2 Poems (Emily Alexander)

Ranch Vacation in Grandview, Idaho

All the cows here are certain I’ve wasted my life.

Among the tumbleweed and irrigation machines

I stake my momentary claim on these rented

square feet. I admit I was unimpressed by the pictographs

near the river, a couple dim squiggles I squinted at

in sunglasses, preoccupied by the distant dream of waking

pressed against another breath making faint wind,

a thing I haven’t thought about in some time 

though I think about it all the time. 

Now the goats are galloping across the deck

their hooves a kind of wrong thunder cracking up

from the ground, which frightens me initially. 

This is Southern Idaho a place so stupid I can’t stop

laughing I’m laughing so hard. There is a goat on my car.

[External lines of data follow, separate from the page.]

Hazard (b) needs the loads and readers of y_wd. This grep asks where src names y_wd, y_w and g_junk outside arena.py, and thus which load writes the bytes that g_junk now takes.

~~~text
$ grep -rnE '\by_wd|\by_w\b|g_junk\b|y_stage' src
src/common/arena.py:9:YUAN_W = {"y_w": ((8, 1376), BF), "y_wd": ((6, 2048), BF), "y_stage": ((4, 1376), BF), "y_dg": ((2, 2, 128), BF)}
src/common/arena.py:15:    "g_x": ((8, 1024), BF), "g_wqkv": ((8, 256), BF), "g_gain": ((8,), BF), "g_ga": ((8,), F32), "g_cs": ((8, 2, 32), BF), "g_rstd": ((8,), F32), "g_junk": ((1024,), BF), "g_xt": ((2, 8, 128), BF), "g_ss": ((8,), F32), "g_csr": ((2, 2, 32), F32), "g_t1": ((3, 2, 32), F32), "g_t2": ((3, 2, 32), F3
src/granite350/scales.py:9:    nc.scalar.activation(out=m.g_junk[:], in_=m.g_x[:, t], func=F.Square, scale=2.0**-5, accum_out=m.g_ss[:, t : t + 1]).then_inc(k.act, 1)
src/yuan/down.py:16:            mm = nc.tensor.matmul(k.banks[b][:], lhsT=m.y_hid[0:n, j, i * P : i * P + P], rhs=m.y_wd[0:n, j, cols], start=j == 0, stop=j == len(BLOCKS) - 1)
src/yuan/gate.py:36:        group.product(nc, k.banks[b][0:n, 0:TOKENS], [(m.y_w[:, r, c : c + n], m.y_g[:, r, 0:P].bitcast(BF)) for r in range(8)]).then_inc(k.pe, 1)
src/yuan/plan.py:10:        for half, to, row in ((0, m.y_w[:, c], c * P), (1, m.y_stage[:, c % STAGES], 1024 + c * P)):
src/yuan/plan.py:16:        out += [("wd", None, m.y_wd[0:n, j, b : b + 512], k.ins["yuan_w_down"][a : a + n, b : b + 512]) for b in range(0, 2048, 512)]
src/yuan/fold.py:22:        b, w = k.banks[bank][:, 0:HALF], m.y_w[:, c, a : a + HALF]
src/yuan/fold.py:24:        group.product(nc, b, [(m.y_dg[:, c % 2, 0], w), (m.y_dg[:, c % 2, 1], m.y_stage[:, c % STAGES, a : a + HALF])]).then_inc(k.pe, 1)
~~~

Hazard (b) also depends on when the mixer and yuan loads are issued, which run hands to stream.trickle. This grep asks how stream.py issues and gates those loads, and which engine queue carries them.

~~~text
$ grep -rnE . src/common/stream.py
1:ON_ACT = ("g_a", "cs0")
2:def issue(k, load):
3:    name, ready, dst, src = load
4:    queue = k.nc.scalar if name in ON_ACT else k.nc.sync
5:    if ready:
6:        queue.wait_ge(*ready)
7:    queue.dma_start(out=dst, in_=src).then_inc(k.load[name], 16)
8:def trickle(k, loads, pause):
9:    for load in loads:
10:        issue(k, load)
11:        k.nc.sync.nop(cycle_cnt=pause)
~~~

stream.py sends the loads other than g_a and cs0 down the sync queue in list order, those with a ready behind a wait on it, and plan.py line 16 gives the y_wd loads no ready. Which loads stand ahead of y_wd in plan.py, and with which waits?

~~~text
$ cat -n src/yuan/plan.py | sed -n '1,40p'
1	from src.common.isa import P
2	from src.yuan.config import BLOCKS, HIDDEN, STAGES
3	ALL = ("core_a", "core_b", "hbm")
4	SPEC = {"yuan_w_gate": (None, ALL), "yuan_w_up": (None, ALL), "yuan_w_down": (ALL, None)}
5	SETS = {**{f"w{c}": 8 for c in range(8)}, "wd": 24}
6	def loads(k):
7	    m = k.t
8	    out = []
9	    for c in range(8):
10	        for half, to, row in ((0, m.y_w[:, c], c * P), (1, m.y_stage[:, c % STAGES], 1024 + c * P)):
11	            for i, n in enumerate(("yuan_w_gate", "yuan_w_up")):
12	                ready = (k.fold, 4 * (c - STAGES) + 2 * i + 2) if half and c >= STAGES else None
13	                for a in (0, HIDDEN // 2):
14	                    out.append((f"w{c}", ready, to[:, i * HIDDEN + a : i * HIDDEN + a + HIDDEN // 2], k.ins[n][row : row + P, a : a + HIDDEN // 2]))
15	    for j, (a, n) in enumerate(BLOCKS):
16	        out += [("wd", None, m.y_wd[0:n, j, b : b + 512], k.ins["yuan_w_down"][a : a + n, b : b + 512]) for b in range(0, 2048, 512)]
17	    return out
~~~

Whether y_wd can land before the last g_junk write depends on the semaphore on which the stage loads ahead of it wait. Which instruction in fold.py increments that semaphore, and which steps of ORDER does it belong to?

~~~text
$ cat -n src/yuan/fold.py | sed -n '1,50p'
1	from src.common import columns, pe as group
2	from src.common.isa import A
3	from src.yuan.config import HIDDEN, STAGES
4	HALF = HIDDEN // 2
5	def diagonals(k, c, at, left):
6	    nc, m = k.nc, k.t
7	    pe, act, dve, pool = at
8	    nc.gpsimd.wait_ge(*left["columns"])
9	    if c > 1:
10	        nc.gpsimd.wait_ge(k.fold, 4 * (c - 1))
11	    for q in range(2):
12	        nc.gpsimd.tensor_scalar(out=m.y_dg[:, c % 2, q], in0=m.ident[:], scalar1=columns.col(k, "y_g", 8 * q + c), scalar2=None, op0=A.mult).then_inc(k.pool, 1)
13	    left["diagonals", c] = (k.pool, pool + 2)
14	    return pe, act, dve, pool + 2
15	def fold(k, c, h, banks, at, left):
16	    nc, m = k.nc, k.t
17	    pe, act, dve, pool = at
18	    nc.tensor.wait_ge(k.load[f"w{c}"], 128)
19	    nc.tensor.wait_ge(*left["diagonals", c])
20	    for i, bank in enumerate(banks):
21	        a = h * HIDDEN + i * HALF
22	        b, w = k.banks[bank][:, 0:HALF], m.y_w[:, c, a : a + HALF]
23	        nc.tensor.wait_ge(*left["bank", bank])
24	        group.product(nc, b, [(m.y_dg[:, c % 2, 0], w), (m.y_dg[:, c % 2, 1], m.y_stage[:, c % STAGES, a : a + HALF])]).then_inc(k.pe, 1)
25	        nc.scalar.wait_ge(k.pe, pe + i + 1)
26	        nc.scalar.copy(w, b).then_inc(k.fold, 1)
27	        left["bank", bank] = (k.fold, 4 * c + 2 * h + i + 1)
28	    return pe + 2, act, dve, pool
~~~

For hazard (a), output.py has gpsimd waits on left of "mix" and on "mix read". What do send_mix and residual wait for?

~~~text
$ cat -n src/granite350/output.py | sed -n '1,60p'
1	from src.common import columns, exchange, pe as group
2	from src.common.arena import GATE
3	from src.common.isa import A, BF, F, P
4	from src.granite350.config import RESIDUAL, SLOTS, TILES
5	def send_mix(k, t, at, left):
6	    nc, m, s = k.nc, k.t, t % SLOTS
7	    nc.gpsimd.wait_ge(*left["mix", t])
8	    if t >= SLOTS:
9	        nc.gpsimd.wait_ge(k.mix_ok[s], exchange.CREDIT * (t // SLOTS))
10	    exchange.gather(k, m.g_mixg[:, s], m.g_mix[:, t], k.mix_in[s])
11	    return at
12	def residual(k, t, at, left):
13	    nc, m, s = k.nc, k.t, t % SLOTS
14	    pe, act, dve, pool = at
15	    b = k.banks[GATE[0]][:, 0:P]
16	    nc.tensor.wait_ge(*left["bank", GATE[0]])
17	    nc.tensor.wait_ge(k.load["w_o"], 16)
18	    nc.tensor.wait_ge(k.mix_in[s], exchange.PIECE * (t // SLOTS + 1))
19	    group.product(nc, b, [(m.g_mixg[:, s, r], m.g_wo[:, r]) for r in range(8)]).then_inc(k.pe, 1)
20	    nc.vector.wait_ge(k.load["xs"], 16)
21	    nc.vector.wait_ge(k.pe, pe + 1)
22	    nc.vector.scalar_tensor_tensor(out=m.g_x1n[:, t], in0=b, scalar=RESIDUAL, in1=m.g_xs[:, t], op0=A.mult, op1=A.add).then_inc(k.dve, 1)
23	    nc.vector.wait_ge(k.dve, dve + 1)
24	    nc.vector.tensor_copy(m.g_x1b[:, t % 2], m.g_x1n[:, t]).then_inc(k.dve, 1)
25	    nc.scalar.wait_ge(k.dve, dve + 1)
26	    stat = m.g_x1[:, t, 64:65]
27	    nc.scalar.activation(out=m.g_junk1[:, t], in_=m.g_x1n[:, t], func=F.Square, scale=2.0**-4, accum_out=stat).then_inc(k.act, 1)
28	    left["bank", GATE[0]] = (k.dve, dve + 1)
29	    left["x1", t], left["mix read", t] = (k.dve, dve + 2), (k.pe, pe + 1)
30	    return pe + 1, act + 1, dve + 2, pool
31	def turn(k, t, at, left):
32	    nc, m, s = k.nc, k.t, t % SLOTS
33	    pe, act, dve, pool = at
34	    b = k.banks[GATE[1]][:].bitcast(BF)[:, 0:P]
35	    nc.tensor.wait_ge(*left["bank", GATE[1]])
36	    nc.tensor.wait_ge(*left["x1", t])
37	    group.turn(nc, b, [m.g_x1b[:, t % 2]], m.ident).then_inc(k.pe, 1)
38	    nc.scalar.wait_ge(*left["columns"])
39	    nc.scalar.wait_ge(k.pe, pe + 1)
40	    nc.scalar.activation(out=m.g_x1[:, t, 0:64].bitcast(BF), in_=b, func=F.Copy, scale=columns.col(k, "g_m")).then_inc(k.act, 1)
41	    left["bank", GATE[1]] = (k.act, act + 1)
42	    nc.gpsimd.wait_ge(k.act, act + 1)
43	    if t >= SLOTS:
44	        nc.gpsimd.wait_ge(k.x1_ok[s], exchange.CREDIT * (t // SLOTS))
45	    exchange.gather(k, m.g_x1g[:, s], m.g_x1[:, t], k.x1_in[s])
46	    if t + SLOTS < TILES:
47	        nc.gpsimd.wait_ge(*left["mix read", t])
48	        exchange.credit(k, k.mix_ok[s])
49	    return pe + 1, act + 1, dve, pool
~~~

There is an owl staring down the great joke of my heart. 

I guess I thought this would be fun, something to do

in the open empty range my life has become.

My life has become sitting very still.

My life has become watching the birds.

Smoke Closing In

the horizon and someone 

on a screen. Is this thing on? It’s okay 

if a million years lie between your hand

and its last light slap on a nearby arm attached

to a real person laughing 

those precarious days of pre-winter 

Jade said stuff like a model plane

you can paint any color you want

but it’d be better if it were different.

Then in the city when I lived in the city

I could’ve built a haphazard castle 

on a hilltop overlooking ferryboats 

and several funeral homes instead

I turned shy again

and it didn’t really matter.

Molly came over I’d choose two or three thoughts

I hoped would transfer the essential 

guts of a nameless near-feeling

from me to her or just from me

to say aloud. I hated it there too.

Now it glows unequivocally and Molly’s married.

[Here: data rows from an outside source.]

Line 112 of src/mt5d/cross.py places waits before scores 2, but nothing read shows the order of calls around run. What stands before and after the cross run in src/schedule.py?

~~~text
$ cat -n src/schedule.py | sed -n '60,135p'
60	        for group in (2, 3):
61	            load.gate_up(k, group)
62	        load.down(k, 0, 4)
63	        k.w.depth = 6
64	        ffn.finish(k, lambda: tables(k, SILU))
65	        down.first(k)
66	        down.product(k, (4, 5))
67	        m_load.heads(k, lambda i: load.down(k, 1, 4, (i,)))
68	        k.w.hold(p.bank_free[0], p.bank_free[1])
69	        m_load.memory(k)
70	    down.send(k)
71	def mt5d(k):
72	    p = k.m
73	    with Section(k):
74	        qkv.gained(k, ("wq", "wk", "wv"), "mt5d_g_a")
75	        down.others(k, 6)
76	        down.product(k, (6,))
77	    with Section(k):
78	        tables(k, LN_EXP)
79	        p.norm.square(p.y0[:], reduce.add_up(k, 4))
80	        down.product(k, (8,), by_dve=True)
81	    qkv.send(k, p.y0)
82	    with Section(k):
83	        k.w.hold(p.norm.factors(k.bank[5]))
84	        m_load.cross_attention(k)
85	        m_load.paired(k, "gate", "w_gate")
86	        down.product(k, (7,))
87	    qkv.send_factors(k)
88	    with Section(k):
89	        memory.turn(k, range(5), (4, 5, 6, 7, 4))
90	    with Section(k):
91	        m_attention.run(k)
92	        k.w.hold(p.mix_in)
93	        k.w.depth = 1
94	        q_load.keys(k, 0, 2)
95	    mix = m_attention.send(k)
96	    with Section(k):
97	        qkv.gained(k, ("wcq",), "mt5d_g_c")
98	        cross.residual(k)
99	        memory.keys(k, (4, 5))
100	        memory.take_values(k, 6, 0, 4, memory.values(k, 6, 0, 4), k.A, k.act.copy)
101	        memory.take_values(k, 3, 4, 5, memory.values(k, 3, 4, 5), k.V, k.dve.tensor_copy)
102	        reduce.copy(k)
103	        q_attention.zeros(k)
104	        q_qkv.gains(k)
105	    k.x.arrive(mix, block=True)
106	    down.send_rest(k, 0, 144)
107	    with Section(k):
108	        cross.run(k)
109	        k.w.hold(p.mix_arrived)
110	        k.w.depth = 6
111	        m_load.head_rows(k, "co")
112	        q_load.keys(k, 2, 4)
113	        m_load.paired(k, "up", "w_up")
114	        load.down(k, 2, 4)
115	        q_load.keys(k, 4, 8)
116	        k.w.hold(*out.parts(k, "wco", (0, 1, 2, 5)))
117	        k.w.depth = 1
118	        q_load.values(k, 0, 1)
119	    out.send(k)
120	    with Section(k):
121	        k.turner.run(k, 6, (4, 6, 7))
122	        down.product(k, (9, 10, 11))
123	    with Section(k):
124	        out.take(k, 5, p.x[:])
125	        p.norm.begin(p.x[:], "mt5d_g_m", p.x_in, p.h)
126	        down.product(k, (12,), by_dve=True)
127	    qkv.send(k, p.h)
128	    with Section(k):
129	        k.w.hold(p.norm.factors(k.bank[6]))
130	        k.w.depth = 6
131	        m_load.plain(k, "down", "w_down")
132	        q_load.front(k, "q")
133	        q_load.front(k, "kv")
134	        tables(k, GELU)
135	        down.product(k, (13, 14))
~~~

Sometimes life seems like the moon

of some anonymous planet and I’m a reluctant astronaut

refusing to leave the spaceship.

Mostly it’s just these branches

stippled with ash and bent and the birds who talk

without hands and I’m late 

to send my little spreadsheets

count my little pennies.

Someone’s gotta do it people say 

and I like when they say it I like people

saying things and going 

to the movies to not say things 

in the eerie astonishing dark.

My dream is a freelance train conductor

with a beautiful brain.

My dream is a lover in a pair of red pants

and one good metaphor for trees.

***

Emily Alexander is from Idaho. Her poetry has been published or is forthcoming in journals such as Hobart Pulp, Penn Review, and Conduit. She waits tables and lives in Brooklyn.